“Expect the Lord, do manfully, and let thy heart take courage, and wait thou for the Lord …”
– Psalm 27:14, 1899 Douay-Rheims Bible
This verse formed the basis of the sermon yesterday at church, and it was painful. Sitting in my pew, tears sprung immediately to my eyes as Pastor began to expound on this verse. For the last several months, my heart has been wrestling with this idea of “waiting.” There are dreams God has placed on my heart, dreams I long for, ache for, weep for, that I literally dream about at night with such clarity and such a sense of realness that I wake in confusion as to which is real – what I saw in my sleep or what I see now that I am awake … dreams I wish I wasn’t waiting to see come to fruition any longer. I have fasted and prayed, have waged war with the devil, have aligned my words with the Word of God … and still I wait. At least I thought I was waiting, until I dug into my study notes, and God began to show me what it truly means to wait.
According to Webster’s 1828 Dictionary, the word “wait” is defined as, “To stay or rest in expectation; to stop or remain stationary, till the arrival of some person or event … to look watchfully … to be ready to serve; to obey … to accompany with submission or respect …” Am I resting (ceasing to strive, quieting myself before the Lord, allowing peace to reign in my heart as my faith wells up) in expectation, knowing that my God will act on my behalf, that He will enable me to carry out the plan He has for me in His time? Am I looking watchfully for the promises to appear on the horizon, assured that God has already sent them, and trusting that they will appear any moment on the horizon of my awareness? Am I caught up in joyful anticipation of my Lord’s return on the clouds, or am I so focused on earthly things that I am found slacking? Am I waiting, ever ready to serve, to obey – even when I feel I have been waiting too long and I am frustrated by the wait? Am I accompanying my God with submission and respect, more concerned with His glory than my wishes? No … not enough. I have not yet learned what it is to wait …

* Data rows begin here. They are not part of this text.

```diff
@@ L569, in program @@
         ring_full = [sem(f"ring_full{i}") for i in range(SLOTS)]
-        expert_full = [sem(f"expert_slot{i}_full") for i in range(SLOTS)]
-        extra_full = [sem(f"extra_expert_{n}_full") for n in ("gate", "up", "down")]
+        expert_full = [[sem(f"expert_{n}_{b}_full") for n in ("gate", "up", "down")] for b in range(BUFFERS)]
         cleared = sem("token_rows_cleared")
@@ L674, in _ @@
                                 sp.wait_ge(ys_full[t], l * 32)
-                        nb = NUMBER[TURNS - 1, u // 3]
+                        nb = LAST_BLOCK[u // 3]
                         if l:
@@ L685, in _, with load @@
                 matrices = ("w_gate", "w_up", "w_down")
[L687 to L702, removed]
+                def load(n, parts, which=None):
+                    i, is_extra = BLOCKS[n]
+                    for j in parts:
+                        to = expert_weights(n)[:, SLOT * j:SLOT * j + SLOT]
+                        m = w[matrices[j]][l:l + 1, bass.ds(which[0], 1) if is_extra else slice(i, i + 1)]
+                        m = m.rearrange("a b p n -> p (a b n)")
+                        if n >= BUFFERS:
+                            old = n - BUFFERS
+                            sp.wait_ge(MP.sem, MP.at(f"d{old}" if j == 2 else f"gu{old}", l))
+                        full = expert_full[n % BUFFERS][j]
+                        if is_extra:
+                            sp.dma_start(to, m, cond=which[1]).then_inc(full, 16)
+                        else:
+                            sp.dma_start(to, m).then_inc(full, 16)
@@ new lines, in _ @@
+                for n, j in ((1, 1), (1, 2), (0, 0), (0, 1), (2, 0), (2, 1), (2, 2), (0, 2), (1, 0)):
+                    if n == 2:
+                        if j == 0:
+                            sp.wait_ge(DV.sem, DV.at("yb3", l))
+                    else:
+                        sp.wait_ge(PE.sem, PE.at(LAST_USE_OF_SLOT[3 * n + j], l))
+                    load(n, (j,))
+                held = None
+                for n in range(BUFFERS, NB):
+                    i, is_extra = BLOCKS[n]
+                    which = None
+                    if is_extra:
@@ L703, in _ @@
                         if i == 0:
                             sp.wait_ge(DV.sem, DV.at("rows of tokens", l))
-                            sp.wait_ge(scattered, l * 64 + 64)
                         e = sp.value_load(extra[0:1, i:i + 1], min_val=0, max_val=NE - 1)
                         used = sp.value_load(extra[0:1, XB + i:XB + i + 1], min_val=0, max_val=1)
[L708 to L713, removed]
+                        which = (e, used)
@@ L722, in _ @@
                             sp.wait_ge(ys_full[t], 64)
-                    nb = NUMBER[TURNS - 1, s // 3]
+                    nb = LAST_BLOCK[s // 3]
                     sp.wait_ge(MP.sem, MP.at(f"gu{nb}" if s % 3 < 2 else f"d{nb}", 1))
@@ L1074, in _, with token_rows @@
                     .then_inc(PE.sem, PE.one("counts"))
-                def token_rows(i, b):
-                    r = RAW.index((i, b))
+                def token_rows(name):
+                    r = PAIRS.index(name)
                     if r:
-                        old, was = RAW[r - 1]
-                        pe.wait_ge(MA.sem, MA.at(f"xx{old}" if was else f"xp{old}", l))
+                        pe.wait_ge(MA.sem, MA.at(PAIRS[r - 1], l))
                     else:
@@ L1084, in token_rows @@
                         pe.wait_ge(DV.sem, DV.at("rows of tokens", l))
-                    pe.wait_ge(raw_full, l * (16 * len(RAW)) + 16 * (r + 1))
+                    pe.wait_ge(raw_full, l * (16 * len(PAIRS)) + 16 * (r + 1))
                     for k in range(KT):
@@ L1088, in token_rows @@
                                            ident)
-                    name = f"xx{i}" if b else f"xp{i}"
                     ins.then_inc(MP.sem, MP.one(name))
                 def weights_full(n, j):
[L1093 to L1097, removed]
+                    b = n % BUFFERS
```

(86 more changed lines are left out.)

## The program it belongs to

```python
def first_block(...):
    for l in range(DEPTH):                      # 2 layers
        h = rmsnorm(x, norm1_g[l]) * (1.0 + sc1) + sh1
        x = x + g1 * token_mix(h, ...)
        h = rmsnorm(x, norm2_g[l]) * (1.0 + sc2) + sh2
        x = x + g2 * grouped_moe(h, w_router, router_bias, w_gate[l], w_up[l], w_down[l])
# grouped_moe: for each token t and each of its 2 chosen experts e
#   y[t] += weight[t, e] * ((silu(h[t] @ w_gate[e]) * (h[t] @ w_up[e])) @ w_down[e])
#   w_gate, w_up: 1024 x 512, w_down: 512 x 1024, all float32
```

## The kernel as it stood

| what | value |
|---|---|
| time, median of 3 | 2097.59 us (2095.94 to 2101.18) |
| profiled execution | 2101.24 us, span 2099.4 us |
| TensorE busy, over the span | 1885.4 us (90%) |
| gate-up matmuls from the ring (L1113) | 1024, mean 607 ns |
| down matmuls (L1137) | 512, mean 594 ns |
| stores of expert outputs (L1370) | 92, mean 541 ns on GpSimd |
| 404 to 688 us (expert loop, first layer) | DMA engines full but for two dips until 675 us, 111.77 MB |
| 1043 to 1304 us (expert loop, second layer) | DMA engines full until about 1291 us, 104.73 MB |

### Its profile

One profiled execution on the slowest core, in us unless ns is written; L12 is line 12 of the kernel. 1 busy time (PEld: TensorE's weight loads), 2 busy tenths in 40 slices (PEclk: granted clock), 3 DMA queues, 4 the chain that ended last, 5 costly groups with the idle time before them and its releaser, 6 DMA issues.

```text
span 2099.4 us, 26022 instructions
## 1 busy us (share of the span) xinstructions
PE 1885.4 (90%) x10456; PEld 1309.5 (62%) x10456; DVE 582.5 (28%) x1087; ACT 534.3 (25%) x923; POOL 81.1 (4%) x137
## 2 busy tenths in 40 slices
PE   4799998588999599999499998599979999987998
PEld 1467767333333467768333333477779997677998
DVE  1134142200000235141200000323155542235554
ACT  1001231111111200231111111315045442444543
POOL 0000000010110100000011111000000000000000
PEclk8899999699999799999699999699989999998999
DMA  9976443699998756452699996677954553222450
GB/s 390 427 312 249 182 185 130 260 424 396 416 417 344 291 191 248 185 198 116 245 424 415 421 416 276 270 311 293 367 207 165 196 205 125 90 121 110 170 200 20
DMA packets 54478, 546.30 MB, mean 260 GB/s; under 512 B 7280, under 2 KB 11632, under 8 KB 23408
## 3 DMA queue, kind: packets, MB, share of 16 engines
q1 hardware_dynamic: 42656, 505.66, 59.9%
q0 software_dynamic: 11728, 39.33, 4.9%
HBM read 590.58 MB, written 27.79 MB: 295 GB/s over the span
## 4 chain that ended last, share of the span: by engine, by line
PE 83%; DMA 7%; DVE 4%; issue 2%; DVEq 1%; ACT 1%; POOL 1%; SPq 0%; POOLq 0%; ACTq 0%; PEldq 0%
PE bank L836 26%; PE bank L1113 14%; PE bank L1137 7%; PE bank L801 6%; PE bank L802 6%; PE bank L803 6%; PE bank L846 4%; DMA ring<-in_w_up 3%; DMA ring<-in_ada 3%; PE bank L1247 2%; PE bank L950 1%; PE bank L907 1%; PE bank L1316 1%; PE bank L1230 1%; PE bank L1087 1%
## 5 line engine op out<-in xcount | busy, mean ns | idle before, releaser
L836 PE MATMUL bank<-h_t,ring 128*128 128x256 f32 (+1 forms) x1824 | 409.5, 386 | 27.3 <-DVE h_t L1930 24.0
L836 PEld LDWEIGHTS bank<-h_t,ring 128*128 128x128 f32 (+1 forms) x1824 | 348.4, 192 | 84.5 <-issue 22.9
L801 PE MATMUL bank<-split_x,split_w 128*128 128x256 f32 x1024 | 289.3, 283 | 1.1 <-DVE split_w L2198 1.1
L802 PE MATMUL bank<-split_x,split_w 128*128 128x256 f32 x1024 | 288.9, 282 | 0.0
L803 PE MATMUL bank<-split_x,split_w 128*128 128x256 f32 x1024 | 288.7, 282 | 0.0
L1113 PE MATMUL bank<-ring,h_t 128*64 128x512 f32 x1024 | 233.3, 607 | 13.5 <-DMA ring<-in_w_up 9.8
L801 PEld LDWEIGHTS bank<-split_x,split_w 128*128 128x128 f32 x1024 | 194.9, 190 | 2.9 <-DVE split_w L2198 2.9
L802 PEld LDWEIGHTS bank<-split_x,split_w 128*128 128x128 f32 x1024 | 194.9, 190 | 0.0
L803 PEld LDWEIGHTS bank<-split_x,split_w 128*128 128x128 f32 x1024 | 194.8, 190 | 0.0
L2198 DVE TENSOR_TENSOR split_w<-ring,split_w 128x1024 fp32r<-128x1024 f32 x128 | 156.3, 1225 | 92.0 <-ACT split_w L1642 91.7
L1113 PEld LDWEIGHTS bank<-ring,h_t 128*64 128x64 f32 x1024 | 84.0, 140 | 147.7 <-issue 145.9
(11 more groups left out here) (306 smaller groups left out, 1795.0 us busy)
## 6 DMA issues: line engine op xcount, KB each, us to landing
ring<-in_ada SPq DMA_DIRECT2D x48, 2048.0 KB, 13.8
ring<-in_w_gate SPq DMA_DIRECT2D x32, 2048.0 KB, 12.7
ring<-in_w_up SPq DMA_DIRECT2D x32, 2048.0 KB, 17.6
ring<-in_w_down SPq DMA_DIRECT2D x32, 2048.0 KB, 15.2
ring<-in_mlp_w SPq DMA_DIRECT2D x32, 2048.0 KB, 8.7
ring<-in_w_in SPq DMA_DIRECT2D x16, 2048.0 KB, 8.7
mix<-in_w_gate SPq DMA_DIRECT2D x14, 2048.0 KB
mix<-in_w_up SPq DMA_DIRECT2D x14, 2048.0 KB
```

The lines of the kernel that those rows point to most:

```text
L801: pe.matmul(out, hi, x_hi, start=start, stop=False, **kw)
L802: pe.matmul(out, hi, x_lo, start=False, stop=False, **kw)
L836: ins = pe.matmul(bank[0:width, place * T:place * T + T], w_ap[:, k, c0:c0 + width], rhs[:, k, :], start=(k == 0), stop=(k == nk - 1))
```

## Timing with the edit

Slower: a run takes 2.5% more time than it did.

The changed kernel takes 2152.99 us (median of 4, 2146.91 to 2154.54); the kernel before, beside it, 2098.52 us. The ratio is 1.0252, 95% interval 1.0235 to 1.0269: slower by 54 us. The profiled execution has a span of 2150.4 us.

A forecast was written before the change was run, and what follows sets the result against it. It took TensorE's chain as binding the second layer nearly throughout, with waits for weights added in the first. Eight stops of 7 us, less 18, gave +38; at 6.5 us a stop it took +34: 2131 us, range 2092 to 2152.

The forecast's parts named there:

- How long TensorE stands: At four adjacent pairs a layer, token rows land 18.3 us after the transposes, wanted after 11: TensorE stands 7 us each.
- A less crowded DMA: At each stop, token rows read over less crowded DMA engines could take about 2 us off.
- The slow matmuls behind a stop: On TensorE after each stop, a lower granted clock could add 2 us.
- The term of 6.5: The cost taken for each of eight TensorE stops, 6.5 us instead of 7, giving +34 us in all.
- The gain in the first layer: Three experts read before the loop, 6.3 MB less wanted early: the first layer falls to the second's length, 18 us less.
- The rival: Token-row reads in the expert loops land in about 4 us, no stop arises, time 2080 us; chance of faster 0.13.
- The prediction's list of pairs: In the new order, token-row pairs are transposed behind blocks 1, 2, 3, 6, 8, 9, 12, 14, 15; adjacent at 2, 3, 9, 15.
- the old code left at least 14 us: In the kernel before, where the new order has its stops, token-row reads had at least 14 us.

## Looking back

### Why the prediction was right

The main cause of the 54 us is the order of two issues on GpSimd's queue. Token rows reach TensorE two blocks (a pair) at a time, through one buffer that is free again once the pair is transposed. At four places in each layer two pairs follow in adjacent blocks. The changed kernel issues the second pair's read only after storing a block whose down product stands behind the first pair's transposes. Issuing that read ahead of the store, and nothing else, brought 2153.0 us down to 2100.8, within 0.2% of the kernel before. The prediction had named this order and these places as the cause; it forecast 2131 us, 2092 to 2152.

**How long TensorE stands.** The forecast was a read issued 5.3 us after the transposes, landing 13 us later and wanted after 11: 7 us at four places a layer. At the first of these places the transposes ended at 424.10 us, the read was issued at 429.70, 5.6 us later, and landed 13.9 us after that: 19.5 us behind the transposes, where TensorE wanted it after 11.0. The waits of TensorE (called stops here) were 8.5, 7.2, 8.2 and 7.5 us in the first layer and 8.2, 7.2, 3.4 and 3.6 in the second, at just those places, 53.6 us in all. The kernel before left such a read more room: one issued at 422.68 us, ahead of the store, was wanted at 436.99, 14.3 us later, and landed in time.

When I turn to other Scriptures about waiting, I am further convinced I do not know the meaning of the word. For example, Habakkuk 2:2-4, in the NCV, tell me, “The Lord answered me: ‘Write down the vision; write it clearly on clay tablets so whoever reads it can run to tell others. It is not yet time for the message to come true, but that time is coming soon; the message will come true. It may seem like a long time, but be patient and wait for it, because it will surely come; it will not be delayed … Those who are right with God will live by faith.” So, in this season of so-called waiting, am I writing down the vision? Am I repeating it to myself? Am I living by faith – or whining about being uncomfortable as my heart grows to new levels before my experiences do? Lamentations 3:25-26, in the Bible in Basic English say, “The Lord is good to those who are waiting for him, to the soul which is looking for him. It is good to go on hoping and quietly waiting for the salvation of the Lord.” Am I continuing to look for Him in my everyday life, to look for moments to meet with Him? “Hoping,” according to the 1828 Webster’s Dictionary, means, “having hope; indulging desire of good with the expectation of obtaining it, or a belief that it is obtainable. Confiding in.” So, am “going on,” persevering in hope, in desiring good and expecting I will obtain it in God’s timing? Am I confiding my desires to Christ, my Bridegroom, and continuing to revel in Him while I wait to see the reality of those desires?
My heart is full as I study. I am convicted, humbled. Like Moses cowering before the righteous indignation of a Fiery God, my heart is bowed in awe, trembling as my God says to me:
“You will learn to wait in emptiness and frustrated desire for My plan of love to reveal itself. With confidence in Me and hope in My plan, you will not only feel the pain of living in the valley but also see My glory from the mountaintop of faith. Only those who struggle in confusion and wait in hope will be strengthened to struggle well and to wait with confidence … Struggle well! Wait in hope!”[1]
I pray I will … that my God will find me faithful, that He will say I have struggled well ... and that my attitude of hope and expectation will be pleasing to His heart ...
[1] P. 172, Dr. Larry Crabb, 66 Love Letters: A Conversation with God that Invites You Into His Story, 2009.